Amazon.com: 18 reviews
9 of 9 people found the following review helpful
A fun, fun read. Jan. 24 1997
By A Customer - Published on Amazon.com
Format: Paperback
A sci-fi story set in a non-Commonwealth(Flinx) universe,
it nonetheless has a rich and engrossing setting. (In fact,
it's a shame there weren't additional books set here) The main character is an enigmatic, brilliant, and incredibly driven man that we never really get to know. Instead, we perceive him through his interactions with a varied cast of interesting "side" characters. We track our mysterious and chillingly efficient protagonist as he works his way to the top, and along the way we get to look inside
the minds of the facinating supporting characters that his actions affect. Overall an engrossing, well-told story. One of Alan Dean Foster's best efforts.
5 of 6 people found the following review helpful
A Vacuum of a Book March 5 1999
By Jeff(offmywave@hotmail.com) - Published on Amazon.com
Format: Paperback
I started reading SciFi 7 years ago because a friend of mine lent me this book. The main character in this book is often unpredictable and has a cool, sly personality that draws you to him as often as the characters in the book are drawn to this most likeable(or is it unlikeable?) deviant. Though I appreciated most of the settings in this book, it's the way in which Foster managed to create such an interesting plot through such a unique, deceptive character. He's as calm, collective and mean as "Dirty Harry" but oh so much smarter. I've read several Foster books since then, but this ultimately remains my favorite.
4 of 5 people found the following review helpful
Keeps Me Coming Back June 12 2000
By "qed7" - Published on Amazon.com
Format: Paperback
This book is one of my guilty pleasures. I have read it more times than I can count and am about to purchase my third copy, having worn out two previous copies. The main character is a man driven unlike any other. He seems at times to be in search of something (a theme I find in many of Foster's books), but in the process of his quest he reshapes the entire known universe. As intriging a read the twentieth time as it was the first.
4 of 5 people found the following review helpful
Re-readable to the point of destruction Nov. 15 2001
By Shalom Craimer - Published on Amazon.com
Format: Paperback
I've liked this book since I first read it, 10 year ago, and I still find myself picking it up and re-reading it again and again. The flow of the plot is simply to absorbing to put it down, and the complex plans made by the main character amaze me afresh every time. I've read this book so often, and lent it to so many people, that my first copy fell apart. So I got another one ;-)
1 of 1 people found the following review helpful
I liked it, but it's not for everyone May 11 2005
By ali - Published on Amazon.com
Format: Paperback
I agree with most of the prior review by Justus, and I too enjoyed this book. The meteoric rise of this mysterious uberman from poor abandoned orphan to master manipulator of the known universe was entertaing and I was able to get into in and want to watch it unfold. That being said, it's not wonderfully written and I give it 4 stars because I happen to enjoy this type of plotline. It's a bit of a guilty pleasure, like being into kung-fu movies, and I can't justify the rating based on the writing itself.

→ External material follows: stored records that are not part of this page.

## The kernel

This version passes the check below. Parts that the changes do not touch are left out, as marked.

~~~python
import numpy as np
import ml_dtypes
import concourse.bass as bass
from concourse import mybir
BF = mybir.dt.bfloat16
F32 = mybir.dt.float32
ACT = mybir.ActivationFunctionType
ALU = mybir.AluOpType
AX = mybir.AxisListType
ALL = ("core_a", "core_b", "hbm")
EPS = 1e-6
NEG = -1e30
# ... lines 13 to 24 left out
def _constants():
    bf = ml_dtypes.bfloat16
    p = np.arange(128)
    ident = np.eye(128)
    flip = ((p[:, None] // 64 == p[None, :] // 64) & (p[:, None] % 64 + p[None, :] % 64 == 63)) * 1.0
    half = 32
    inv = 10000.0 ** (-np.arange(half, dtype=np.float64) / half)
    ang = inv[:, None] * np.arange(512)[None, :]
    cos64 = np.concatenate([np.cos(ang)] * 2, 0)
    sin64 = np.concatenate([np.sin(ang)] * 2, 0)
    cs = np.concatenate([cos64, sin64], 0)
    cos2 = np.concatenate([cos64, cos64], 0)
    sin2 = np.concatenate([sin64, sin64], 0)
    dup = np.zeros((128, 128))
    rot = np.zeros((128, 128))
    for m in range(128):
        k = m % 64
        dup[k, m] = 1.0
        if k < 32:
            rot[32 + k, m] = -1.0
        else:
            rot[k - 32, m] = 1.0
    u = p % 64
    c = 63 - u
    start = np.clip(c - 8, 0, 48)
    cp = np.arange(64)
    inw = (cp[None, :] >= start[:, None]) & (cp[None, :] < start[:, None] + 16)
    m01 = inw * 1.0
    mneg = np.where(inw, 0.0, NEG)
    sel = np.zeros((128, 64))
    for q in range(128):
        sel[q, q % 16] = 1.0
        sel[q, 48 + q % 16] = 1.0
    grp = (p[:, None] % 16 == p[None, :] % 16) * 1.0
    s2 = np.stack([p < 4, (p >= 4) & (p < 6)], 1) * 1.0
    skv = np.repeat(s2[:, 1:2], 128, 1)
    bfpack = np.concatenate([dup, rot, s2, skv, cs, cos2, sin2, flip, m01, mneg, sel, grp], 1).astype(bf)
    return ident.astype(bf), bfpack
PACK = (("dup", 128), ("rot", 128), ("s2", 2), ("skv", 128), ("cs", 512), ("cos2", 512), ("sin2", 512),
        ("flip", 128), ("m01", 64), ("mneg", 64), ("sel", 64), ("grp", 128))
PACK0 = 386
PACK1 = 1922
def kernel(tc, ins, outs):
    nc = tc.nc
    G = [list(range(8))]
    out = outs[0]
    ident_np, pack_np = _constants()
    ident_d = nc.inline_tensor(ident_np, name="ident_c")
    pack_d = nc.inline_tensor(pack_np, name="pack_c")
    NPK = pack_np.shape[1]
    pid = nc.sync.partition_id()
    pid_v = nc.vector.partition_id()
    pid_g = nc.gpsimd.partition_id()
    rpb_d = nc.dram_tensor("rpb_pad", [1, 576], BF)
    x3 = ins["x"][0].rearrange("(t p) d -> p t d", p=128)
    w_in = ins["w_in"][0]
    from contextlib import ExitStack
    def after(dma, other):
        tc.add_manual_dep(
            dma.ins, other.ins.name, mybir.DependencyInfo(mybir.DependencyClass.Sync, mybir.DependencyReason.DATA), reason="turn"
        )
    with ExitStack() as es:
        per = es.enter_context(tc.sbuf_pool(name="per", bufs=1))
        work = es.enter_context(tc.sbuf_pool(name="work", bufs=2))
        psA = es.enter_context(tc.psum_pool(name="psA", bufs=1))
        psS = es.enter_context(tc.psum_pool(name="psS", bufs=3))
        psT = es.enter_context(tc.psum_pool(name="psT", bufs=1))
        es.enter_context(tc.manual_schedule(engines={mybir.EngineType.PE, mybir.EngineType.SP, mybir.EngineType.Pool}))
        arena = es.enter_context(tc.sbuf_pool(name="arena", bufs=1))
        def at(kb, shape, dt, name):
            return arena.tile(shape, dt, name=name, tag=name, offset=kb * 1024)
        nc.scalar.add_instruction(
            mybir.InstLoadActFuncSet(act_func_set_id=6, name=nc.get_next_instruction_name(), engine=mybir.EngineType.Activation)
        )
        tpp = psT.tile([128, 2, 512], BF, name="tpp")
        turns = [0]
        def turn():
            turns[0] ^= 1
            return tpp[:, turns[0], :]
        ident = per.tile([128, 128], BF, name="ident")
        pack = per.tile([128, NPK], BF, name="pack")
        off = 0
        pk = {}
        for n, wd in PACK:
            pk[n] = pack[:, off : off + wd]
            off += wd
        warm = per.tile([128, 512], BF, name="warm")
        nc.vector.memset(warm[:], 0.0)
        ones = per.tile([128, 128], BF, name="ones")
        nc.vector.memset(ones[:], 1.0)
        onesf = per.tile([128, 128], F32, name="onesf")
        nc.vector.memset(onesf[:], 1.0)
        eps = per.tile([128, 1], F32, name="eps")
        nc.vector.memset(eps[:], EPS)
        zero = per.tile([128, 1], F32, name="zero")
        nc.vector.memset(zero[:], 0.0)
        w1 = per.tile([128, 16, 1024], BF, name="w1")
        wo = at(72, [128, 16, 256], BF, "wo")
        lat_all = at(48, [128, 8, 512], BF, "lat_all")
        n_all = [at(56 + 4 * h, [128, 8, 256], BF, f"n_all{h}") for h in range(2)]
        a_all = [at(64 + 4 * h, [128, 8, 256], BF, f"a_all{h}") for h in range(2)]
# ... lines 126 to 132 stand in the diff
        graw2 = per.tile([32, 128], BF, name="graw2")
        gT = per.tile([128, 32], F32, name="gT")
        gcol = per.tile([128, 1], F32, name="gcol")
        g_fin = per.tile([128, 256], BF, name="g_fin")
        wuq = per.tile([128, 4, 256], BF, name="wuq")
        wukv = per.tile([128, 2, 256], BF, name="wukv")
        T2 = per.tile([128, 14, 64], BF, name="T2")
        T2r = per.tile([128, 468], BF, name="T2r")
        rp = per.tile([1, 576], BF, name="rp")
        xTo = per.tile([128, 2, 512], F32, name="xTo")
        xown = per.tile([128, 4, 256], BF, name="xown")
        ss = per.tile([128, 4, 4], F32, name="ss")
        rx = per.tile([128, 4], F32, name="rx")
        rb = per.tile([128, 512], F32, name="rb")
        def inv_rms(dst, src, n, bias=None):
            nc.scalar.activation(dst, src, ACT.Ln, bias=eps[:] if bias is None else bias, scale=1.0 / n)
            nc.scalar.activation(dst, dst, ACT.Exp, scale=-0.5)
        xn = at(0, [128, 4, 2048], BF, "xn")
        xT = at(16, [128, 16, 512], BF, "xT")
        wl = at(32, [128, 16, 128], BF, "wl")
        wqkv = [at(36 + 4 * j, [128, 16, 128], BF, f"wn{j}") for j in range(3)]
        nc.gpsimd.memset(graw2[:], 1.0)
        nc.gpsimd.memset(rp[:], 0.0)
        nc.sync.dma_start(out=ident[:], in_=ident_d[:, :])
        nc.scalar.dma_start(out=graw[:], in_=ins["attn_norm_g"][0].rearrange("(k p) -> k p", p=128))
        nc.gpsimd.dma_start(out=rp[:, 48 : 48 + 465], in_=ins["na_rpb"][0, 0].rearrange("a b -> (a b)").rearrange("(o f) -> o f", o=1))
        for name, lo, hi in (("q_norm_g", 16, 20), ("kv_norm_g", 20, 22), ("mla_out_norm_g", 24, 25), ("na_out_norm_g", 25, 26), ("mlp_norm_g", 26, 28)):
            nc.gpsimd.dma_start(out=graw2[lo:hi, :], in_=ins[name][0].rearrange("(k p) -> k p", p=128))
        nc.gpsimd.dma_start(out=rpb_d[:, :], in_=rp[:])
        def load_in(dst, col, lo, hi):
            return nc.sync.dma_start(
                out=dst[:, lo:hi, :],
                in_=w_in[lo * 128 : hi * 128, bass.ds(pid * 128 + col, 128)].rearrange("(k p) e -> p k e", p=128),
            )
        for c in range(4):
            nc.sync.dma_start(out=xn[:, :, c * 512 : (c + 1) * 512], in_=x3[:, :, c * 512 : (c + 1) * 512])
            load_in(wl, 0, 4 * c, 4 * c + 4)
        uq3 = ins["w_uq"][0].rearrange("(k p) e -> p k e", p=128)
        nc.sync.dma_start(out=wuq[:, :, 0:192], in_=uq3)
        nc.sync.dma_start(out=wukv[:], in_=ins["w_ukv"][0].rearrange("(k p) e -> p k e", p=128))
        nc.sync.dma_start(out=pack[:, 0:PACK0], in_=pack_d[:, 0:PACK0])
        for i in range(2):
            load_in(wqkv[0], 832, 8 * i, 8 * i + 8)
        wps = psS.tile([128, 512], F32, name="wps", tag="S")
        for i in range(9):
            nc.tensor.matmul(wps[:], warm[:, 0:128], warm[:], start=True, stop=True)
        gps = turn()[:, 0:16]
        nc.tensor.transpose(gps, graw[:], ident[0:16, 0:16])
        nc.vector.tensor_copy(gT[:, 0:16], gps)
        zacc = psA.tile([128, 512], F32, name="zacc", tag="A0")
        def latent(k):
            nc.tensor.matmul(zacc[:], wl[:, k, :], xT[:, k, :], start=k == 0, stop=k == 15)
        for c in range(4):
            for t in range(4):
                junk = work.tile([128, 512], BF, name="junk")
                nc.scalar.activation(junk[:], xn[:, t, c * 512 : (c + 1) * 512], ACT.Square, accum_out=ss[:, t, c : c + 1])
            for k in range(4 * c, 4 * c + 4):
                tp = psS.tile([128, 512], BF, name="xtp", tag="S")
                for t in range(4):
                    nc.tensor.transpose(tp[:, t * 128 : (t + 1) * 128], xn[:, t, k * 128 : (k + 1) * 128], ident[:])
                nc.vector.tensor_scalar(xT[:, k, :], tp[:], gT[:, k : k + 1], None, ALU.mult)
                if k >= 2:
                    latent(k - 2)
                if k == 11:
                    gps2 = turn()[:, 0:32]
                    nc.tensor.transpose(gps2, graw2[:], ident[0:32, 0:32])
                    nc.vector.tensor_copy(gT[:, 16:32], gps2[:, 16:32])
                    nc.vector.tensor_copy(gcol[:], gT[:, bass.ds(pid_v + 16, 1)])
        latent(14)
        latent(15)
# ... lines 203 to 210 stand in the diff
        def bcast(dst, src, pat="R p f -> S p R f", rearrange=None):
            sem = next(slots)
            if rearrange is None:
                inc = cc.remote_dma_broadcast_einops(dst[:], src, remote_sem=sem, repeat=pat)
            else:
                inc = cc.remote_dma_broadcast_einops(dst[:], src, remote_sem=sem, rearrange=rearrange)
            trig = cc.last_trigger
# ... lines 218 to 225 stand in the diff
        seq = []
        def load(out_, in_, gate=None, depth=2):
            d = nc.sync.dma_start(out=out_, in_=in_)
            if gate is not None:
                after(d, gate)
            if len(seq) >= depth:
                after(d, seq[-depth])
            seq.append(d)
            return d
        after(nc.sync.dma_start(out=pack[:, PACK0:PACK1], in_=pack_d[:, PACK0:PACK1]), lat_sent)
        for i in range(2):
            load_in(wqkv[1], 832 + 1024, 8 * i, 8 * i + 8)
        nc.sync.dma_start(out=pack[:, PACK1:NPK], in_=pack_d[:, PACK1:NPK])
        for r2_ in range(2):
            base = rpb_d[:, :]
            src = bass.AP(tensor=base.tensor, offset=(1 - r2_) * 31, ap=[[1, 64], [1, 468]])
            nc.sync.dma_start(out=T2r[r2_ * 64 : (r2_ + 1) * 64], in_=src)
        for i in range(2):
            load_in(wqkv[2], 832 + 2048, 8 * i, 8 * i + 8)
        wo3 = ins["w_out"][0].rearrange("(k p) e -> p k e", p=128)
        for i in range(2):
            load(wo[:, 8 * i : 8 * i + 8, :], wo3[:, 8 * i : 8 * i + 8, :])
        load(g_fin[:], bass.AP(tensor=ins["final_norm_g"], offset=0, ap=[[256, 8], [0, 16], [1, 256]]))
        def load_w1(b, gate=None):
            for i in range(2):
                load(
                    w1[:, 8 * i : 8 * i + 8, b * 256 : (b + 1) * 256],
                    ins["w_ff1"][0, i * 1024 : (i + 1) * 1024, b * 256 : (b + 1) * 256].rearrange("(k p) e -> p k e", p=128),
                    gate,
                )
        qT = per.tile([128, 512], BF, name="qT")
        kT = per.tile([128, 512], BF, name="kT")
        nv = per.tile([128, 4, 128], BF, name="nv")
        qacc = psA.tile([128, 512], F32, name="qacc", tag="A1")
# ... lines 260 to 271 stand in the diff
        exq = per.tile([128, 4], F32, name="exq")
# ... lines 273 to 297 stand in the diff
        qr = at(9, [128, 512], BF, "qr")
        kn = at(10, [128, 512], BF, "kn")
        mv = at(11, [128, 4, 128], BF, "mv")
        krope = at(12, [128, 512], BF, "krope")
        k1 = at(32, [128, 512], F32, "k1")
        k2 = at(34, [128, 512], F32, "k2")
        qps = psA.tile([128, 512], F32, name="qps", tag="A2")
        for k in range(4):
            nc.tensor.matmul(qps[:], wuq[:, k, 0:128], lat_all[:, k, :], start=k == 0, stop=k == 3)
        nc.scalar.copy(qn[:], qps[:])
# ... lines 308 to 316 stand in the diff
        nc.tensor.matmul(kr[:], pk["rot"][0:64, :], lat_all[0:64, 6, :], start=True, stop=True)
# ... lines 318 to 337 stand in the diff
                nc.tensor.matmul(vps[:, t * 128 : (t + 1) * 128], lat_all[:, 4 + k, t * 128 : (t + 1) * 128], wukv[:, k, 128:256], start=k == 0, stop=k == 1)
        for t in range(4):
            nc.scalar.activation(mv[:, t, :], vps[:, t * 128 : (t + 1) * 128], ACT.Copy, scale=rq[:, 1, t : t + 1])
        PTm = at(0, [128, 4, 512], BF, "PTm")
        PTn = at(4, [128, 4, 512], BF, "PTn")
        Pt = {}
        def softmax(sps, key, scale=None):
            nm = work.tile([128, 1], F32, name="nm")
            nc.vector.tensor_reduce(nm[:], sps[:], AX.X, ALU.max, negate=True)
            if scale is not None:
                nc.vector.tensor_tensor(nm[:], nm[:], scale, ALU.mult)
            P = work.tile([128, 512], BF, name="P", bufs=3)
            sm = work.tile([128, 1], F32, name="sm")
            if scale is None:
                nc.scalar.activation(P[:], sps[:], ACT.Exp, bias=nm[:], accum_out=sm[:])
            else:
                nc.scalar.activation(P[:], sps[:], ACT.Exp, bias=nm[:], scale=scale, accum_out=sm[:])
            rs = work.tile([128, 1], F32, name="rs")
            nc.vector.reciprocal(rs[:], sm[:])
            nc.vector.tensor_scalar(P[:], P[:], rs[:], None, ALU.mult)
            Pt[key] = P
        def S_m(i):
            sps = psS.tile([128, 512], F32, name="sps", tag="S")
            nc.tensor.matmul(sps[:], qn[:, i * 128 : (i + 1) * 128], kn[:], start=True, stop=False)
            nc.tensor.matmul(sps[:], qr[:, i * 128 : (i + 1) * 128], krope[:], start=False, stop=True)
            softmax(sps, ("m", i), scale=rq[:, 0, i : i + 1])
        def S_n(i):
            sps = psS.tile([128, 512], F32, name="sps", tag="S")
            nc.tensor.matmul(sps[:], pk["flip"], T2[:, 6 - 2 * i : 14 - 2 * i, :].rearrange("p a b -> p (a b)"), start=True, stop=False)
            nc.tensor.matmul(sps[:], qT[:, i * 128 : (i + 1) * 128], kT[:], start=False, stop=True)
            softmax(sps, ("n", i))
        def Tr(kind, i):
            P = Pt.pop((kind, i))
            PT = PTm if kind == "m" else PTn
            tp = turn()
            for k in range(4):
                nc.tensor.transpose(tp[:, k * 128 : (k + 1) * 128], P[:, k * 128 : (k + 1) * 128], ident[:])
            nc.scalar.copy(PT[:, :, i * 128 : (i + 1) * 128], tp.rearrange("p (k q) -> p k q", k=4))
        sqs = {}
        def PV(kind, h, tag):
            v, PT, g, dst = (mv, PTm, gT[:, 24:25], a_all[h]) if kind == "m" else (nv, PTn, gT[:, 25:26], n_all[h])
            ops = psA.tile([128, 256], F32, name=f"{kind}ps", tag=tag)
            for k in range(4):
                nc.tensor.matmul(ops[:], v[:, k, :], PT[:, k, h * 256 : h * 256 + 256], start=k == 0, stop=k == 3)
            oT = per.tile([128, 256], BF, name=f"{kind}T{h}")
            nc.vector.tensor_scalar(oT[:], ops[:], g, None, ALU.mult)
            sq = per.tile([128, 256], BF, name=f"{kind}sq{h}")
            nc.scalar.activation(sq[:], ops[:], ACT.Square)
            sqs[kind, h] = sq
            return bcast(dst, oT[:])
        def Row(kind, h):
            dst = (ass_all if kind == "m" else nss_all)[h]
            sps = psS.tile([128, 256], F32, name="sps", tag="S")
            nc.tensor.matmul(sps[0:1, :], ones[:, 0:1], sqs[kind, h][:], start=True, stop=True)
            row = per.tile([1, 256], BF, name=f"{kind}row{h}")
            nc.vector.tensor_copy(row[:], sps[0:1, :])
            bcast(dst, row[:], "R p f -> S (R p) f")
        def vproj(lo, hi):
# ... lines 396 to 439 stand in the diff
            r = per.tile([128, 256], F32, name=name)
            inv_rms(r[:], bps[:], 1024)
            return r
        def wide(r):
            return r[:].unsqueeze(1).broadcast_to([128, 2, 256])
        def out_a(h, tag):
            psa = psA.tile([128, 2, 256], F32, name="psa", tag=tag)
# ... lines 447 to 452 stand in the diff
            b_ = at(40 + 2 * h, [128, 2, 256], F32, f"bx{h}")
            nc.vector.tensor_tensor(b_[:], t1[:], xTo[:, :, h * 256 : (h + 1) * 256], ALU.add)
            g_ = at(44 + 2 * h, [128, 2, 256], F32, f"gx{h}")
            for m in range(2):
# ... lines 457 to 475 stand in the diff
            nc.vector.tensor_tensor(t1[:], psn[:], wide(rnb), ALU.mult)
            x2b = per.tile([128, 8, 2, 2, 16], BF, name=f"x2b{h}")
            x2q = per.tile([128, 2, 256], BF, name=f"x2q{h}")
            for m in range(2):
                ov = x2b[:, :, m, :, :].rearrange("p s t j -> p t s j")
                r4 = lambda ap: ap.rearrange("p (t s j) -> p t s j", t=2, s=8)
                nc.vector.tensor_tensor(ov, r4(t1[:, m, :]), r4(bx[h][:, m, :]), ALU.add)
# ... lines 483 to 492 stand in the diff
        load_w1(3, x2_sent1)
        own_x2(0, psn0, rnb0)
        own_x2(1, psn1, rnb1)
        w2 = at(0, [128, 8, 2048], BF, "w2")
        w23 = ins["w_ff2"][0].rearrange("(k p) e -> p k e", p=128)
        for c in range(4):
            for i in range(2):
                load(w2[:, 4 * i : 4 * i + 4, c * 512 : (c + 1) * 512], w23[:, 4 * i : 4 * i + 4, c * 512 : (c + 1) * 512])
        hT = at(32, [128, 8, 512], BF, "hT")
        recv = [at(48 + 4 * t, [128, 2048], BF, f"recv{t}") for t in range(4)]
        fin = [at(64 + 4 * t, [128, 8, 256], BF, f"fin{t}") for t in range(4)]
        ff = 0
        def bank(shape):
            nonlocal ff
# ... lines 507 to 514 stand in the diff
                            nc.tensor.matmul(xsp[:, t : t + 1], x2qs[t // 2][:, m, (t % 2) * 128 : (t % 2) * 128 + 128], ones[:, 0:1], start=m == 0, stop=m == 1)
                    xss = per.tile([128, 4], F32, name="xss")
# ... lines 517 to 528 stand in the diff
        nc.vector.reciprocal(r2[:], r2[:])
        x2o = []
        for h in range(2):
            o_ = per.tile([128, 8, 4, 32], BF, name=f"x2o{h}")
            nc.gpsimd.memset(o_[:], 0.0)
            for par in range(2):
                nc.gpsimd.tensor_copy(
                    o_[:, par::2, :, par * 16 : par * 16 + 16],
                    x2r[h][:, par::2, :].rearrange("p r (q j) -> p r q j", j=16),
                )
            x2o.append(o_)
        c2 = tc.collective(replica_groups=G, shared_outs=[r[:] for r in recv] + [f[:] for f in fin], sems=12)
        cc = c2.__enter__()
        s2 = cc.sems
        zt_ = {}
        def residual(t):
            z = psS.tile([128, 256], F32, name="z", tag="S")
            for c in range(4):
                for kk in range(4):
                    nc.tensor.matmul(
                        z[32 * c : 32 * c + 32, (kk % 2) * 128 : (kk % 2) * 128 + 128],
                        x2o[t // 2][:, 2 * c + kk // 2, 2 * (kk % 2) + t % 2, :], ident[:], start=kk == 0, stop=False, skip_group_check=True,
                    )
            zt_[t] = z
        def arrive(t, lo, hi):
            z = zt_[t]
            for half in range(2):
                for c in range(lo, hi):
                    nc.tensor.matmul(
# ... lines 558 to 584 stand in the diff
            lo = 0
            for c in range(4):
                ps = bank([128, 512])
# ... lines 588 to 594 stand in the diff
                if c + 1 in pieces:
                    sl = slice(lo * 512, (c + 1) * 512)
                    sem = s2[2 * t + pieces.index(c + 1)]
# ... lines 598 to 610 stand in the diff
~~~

The book could have used more editing, and most of the characters aren't three-dimensional nor especially engaging (in fact only one character is close to three-dimensional and he's not that interesting). The "main" character is a cold-blooded super-achiever but he's not well fleshed out and we're not given enough to really get a feel for him -- we just observe his progress as he grows his empire. I still found him pretty cool, but he's superficial.

There are inconsistencies in the characters' behaviors, and they will occasionally do or say things that are awkward/unnatural/out-of-character.

Some of the attempts to insert futuristic "slang" into the dialog fall flat, and I would have preferred the use of "sass that hoopy frood" more than some of the terms randomly spliced into the characters' speech.

Basically, there are a bunch of flaws in the book but I took them in stride and had fun reading the story anyway. If you don't find the overall plot engaging, you probably won't like the book, but if you do you may like it quite a bit.